= Siegfried Reginald Wolf =

Siegfried Reginald Wolf (19 December 1867—5 January 1951) was an Austrian chess master who competed in top European tournaments from the 1890s to the early 1930s.

A native of Prague (until 1918, the capital of the Austro-Hungarian province of Bohemia), Siegfried Reginald Wolf played all of his tournaments in Vienna. He took 8th (Jacques Schwarz won) in 1893; took 10th (Georg Marco won) in 1897; took 2nd, behind Julius Perlis, in 1901; took 6th (Carl Schlechter in 1912; tied for 9-10th (Savielly Tartakower won) in 1923; took 4th (Albert Becker won) in 1924; shared 1st (with Becker) in the 1925 Austrian Championship; took 6th (Rudolf Spielmann won) in 1926; tied for 7-8th (Karl Gilg and Heinrich Wagner won) in 1926; tied for 5-7th (Ernst Grünfeld won) in 1927; took 4th (Hans Müller and Becker won) in 1927; tied for 13-14th (Richard Réti won) in 1928, and tied for 12-13th (Hans Kmoch and Spielmann won) in 1929.

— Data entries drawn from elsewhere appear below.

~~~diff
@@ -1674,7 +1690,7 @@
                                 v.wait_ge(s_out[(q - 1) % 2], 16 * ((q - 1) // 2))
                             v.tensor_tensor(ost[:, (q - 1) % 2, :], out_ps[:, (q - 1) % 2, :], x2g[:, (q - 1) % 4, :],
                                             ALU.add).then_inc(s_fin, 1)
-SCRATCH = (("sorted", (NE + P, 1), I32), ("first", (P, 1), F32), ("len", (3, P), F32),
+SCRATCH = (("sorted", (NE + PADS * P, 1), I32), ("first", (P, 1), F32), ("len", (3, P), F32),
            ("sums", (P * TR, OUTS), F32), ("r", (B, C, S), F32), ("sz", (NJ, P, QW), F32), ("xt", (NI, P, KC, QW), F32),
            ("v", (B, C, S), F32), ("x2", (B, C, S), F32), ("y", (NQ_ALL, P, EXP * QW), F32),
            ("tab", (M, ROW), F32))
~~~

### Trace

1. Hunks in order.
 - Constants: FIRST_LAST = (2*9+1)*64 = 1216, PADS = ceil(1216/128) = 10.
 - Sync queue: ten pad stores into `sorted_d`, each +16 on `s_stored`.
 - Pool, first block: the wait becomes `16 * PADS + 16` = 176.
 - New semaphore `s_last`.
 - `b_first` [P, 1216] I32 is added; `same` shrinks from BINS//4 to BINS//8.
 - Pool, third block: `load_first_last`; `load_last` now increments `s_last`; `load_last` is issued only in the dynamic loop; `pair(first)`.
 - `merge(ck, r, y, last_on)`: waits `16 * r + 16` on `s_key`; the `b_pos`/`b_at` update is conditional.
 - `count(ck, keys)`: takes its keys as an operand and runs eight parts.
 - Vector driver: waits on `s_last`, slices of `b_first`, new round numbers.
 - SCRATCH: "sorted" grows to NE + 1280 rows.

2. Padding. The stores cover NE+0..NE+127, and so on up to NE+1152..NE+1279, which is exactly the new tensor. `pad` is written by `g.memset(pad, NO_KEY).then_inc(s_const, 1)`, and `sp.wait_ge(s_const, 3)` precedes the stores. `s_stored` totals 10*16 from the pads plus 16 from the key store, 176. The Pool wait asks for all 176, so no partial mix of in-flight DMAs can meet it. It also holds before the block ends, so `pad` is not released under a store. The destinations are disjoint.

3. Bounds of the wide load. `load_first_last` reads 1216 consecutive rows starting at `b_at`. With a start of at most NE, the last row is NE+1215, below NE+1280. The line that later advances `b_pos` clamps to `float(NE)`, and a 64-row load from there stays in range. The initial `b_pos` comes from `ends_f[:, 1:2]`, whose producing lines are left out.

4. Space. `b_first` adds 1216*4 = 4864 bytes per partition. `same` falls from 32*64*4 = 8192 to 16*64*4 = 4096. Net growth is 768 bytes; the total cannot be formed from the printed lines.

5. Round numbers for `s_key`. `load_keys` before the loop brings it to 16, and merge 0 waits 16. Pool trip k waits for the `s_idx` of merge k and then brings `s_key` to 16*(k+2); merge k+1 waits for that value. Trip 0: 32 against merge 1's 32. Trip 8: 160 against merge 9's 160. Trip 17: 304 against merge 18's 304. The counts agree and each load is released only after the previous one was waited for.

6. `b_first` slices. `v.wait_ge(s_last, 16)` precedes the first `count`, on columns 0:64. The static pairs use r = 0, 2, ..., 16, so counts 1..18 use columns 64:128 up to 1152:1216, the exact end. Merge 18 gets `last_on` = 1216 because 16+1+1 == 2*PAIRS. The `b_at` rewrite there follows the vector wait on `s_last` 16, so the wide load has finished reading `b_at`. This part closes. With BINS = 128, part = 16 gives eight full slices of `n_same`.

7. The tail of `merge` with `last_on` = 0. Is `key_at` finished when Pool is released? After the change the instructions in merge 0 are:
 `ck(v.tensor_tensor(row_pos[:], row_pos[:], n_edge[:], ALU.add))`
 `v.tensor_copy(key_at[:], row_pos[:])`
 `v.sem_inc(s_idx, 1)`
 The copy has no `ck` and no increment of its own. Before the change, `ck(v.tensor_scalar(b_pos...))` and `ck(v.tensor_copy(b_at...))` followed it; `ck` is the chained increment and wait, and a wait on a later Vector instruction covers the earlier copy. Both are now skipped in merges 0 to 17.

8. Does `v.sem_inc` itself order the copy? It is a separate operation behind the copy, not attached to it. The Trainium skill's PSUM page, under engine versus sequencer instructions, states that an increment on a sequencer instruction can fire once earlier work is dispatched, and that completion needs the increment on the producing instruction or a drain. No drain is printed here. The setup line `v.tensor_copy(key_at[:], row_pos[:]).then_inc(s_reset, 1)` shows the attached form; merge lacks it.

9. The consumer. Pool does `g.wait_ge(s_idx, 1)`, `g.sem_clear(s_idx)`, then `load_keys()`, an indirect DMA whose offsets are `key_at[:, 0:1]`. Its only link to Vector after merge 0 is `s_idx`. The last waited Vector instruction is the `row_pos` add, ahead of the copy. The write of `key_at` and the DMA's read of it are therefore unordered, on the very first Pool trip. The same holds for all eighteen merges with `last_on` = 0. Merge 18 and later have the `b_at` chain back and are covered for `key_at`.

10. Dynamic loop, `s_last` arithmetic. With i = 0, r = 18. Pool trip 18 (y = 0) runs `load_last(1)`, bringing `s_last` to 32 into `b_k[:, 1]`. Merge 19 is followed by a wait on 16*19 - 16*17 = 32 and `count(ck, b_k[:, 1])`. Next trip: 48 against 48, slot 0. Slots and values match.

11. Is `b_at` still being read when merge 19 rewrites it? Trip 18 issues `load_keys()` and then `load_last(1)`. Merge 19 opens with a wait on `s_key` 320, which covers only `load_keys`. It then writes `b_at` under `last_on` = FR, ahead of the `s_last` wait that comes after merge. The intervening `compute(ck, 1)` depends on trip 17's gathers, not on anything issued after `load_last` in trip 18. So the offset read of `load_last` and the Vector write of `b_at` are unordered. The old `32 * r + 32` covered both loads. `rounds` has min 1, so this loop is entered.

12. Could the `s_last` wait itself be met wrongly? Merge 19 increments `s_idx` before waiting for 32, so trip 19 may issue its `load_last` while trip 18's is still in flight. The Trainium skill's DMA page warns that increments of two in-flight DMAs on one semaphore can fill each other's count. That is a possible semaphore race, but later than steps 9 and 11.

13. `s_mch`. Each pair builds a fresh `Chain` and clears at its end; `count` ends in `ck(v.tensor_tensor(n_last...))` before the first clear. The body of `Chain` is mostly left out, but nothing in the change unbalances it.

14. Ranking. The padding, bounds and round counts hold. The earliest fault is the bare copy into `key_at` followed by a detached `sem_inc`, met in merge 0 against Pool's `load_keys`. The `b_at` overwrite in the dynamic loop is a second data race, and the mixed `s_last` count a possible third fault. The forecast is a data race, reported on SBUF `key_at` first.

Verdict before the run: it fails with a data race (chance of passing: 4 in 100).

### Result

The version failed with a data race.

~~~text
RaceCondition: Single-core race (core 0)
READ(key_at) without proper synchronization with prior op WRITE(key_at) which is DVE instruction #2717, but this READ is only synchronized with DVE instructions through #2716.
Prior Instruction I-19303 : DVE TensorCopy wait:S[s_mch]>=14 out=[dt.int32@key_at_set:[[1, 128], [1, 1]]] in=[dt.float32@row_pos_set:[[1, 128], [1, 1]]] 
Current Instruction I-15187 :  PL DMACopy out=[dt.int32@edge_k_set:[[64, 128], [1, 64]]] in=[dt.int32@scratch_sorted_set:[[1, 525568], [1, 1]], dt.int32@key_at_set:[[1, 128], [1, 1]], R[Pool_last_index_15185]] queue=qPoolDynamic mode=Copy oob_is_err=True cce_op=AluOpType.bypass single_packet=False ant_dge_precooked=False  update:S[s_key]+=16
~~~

Wolf represented Austria in the following Chess Olympiads:
- In 1927 at fourth board in the 1st Chess Olympiad in London (+2 –2 =7);
- In 1928 at fourth board in the 2nd Chess Olympiad in The Hague (+3 –3 =6);
- In 1930 at first reserve board in the 3rd Chess Olympiad in Hamburg (+4 –2 =3).

Siegfried Reginald Wolf's career as a chess master ended at the start of the 1930s when he was in his mid-sixties. Following Hitler's 1933 rise to power in Germany and the subsequent annexation of Austria in 1938, he was able to immigrate to the British mandate of Palestine (which became Israel in 1948) and died in the port city of Haifa two weeks after his 83rd birthday.